To solve the problem, we must find a node v with the following property: Every node in the subtree with v as its root has the same color. The answer we're looking for is the maximum number of nodes in any such subtree.

The tree is rooted at node 0, and given to us as a 2D integer array called edges, where edges[i] = [u_i, v_i] indicates an edge connecting nodes u_i and v_i. We're also provided with a 0-indexed integer array colors where colors[i] gives us the color assigned to node i.

Intuition

Our approach to finding the maximum subtree with the same color utilizes Depth-First Search (DFS). The reasoning behind this is straightforward: To assess whether a particular node's subtree satisfies the color uniformity condition, we need to look at all of its descendants. A DFS allows us to explore each branch of the tree fully before moving to a different branch.
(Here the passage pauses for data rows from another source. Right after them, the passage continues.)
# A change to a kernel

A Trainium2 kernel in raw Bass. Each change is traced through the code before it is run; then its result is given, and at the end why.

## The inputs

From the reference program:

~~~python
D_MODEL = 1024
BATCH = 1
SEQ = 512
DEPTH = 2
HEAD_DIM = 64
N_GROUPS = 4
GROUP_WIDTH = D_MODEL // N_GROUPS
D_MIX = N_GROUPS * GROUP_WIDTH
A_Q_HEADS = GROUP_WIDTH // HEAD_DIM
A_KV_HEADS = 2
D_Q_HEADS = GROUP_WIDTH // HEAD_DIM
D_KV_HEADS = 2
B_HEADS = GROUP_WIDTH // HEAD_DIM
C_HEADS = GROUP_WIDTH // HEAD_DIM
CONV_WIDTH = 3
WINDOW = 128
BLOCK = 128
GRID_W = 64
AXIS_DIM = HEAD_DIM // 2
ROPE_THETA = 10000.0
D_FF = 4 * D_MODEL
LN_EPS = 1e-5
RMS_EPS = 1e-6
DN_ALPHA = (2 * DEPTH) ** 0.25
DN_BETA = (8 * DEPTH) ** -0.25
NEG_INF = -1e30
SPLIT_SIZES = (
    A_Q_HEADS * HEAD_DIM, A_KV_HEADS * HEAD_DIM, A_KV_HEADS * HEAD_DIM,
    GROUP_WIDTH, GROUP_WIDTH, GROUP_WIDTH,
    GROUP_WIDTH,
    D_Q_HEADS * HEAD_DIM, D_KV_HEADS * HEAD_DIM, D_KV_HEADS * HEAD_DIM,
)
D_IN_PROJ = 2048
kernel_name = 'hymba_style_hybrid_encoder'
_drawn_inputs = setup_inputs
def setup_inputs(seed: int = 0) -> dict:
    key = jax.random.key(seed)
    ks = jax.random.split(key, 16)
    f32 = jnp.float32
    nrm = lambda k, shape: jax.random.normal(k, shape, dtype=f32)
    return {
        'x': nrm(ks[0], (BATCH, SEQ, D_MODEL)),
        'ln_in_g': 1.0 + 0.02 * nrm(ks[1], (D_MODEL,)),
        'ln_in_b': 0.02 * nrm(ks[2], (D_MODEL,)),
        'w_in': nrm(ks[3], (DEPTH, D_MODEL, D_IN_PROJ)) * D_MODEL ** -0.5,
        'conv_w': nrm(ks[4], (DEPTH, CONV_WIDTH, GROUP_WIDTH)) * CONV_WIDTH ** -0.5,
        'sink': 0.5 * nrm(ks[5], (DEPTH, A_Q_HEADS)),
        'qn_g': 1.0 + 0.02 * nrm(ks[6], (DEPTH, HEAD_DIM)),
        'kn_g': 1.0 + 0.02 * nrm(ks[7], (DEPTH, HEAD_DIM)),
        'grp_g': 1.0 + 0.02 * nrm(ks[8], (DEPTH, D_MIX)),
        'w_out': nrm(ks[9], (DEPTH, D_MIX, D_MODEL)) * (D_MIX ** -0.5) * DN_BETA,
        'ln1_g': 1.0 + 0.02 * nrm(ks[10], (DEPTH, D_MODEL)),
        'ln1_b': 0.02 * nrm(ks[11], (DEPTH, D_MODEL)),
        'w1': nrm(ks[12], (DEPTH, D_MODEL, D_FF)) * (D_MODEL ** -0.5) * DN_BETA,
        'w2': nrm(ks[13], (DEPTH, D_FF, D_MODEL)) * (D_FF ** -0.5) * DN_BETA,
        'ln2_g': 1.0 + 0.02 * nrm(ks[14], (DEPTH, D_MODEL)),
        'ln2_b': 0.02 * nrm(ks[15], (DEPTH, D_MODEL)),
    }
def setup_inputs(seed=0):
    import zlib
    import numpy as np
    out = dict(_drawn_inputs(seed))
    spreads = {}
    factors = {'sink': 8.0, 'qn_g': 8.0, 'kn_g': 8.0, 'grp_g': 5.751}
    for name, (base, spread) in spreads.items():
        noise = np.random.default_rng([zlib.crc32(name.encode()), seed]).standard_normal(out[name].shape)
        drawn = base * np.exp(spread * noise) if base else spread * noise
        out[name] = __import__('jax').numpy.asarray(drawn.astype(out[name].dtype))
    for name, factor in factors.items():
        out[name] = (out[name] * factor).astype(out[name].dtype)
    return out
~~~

We start by constructing a graph g using an adjacency list, where each index represents a node, and the list at that index contains all of the node's children. Additionally, we maintain a size array, where size[a] is the size of the subtree rooted at node a. This will help us determine the size of each valid subtree.

To check for color uniformity, we define a dfs function that explores the tree and returns a boolean indicating whether all nodes in the current subtree (rooted at a) have the same color. While performing DFS, we traverse through each node's adjacent nodes (its children), recursively calling dfs on them, if they are not the parent fa.

As we perform the DFS, we carry two checks:

  1. Whether the current node a has the same color as its adjacent node b.
  2. Whether the subtrees rooted at b are uniform in color.

Only if both checks are true, does it mean that the current subtree rooted at a meets our criteria of uniform color. Each time we find such a subtree, we compare its size to our current maximum ans and update ans if we find a larger uniform-color subtree.

Finally, we begin our search from the root (node 0), initiating the DFS. The value of ans, which is continuously updated during DFS whenever a larger subtree fulfilling the requirement is found, will hold the size of the largest same-color subtree upon completion of the algorithm's execution.

Learn more about Tree, Depth-First Search and Dynamic Programming patterns.

Solution Approach

The solution presented here takes advantage of both a Depth-First Search (DFS) algorithm and recursion to efficiently traverse the tree and identify the maximum subtree with the same color.

The initial step involves creating an adjacency list g to represent the tree, leveraging the given edges to ascertain a node's children. This data structure is chosen for its ease of traversing connected nodes in a graph-like structure. Consequently, from each node (represented by an index in the list), we can quickly access all its connected nodes. In this context, a node a's children are represented by the list at g[a].

Next, we construct an array size with an initial value of 1 for every node a. As we traverse the tree and discover subtrees with matching colors, we'll cumulatively add the sizes of each subtree rooted at node a's children to size[a]. The size array is pivotal as it enables us to keep track of subtree sizes efficiently without recalculating them.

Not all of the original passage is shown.